Task details. Your answer should consist of the lines in the data below that contain "mean".

Extracted data entries:

=== Section Start ===

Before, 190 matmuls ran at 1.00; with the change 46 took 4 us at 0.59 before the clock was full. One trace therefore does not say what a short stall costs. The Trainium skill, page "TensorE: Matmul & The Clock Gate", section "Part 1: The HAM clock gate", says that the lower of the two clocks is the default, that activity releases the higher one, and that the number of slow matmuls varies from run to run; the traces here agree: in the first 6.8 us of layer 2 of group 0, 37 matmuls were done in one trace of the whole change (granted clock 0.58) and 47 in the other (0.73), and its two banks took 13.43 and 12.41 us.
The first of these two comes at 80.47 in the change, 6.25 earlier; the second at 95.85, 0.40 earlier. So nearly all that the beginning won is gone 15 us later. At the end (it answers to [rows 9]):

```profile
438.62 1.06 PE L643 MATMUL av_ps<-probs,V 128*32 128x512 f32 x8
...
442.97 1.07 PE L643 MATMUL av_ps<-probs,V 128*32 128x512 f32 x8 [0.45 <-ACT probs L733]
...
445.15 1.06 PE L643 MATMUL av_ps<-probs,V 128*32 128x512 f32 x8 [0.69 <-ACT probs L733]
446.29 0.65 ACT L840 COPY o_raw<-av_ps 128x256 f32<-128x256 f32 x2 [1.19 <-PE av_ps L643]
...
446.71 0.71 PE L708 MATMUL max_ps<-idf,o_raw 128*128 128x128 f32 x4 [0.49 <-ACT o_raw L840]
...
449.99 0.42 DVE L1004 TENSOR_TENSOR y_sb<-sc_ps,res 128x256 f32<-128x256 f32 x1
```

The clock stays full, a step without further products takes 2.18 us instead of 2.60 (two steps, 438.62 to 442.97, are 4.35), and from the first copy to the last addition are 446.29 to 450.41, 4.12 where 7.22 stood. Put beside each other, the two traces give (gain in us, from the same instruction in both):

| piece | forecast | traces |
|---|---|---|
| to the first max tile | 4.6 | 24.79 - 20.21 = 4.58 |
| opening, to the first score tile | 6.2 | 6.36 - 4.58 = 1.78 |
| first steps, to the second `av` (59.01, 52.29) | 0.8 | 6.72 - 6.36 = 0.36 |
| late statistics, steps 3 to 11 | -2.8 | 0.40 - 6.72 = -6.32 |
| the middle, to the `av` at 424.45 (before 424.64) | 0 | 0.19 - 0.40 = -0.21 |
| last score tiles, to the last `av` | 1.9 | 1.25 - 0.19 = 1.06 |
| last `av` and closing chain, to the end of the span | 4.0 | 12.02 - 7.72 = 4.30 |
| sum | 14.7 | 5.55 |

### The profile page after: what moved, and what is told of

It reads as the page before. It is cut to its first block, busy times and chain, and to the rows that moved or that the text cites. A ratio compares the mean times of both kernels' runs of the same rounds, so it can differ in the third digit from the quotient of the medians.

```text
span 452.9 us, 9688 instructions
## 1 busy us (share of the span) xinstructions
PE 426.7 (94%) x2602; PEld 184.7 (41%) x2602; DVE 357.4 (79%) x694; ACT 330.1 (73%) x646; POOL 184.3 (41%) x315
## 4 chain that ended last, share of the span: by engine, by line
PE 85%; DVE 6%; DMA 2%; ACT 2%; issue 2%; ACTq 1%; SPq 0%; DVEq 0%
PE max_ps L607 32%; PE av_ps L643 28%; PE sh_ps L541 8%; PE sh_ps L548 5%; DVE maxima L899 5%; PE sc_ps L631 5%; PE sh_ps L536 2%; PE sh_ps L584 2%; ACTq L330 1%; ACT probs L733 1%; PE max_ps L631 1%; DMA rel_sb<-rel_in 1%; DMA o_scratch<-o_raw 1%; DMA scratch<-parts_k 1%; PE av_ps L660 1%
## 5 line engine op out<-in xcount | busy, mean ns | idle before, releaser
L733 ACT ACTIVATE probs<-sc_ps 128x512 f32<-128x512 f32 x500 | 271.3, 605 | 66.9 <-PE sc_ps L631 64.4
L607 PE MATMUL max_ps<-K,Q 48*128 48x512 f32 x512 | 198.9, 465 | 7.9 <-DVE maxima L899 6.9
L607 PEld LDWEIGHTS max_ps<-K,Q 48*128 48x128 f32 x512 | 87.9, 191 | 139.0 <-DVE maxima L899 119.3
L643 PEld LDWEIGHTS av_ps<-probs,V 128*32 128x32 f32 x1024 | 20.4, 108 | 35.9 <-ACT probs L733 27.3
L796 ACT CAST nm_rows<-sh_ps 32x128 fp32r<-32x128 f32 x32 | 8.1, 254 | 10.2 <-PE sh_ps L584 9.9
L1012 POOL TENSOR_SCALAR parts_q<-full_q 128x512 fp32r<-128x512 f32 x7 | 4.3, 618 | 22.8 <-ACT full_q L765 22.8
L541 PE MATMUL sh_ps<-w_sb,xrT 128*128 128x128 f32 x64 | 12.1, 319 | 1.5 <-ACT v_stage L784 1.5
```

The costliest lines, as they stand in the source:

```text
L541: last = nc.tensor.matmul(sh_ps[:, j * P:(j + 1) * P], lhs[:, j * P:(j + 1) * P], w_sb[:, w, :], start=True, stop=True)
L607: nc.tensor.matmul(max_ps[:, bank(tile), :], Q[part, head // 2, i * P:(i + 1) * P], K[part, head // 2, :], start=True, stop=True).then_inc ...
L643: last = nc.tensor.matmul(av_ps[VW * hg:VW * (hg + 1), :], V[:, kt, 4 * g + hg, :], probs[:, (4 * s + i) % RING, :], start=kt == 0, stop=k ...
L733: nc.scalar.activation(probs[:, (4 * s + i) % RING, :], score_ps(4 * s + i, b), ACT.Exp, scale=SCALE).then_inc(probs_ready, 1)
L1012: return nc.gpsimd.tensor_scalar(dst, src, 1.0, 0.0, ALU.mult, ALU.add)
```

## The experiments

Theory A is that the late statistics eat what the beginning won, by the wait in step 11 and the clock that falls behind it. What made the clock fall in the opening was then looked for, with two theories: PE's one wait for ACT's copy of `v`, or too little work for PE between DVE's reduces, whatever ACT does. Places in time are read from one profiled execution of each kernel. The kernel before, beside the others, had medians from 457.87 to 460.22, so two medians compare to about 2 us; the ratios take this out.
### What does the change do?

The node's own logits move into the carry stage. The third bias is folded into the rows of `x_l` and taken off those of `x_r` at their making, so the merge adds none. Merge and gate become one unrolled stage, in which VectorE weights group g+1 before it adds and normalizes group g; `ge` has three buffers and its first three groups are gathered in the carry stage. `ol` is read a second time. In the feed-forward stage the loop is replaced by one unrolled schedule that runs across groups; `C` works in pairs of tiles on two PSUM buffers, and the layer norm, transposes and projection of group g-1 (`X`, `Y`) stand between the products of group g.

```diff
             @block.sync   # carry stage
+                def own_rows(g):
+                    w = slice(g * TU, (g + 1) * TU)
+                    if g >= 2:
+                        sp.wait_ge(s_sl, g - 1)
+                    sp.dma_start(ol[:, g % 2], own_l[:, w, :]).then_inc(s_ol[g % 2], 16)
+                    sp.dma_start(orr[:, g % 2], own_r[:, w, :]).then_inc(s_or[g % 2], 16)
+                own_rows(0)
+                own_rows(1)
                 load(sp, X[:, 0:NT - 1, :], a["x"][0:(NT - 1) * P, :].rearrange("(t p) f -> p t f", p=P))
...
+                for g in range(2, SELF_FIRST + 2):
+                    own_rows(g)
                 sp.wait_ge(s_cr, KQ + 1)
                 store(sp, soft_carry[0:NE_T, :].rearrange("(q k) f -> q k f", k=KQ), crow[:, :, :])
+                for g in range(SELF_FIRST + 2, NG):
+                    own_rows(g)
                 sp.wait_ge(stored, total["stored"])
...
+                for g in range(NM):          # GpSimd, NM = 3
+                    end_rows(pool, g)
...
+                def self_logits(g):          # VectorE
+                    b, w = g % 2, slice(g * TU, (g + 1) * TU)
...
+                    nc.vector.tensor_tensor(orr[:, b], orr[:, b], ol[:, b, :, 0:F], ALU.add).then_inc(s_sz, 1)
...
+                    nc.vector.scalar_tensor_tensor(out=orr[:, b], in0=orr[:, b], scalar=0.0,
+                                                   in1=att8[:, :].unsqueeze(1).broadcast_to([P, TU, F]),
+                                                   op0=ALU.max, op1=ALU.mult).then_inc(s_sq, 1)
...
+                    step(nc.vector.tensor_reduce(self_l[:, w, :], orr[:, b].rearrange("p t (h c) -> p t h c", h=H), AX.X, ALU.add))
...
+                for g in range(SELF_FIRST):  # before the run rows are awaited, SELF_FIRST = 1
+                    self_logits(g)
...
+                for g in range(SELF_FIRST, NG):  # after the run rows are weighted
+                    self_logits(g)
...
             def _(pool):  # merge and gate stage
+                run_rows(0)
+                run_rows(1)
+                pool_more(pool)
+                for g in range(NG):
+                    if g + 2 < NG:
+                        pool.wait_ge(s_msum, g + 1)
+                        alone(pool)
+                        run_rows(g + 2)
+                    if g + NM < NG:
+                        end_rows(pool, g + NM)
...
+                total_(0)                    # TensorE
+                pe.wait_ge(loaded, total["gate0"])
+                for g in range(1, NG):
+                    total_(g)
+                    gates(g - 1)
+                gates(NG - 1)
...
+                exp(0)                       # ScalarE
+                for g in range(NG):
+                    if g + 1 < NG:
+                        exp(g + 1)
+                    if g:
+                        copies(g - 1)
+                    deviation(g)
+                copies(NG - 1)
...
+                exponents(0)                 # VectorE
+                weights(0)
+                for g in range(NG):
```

=== Section End ===

Answer to this problem.
It reads as the page before. It is cut to its first block, busy times and chain, and to the rows that moved or that the text cites. A ratio compares the mean times of both kernels' runs of the same rounds, so it can differ in the third digit from the quotient of the medians.
## 5 line engine op out<-in xcount | busy, mean ns | idle before, releaser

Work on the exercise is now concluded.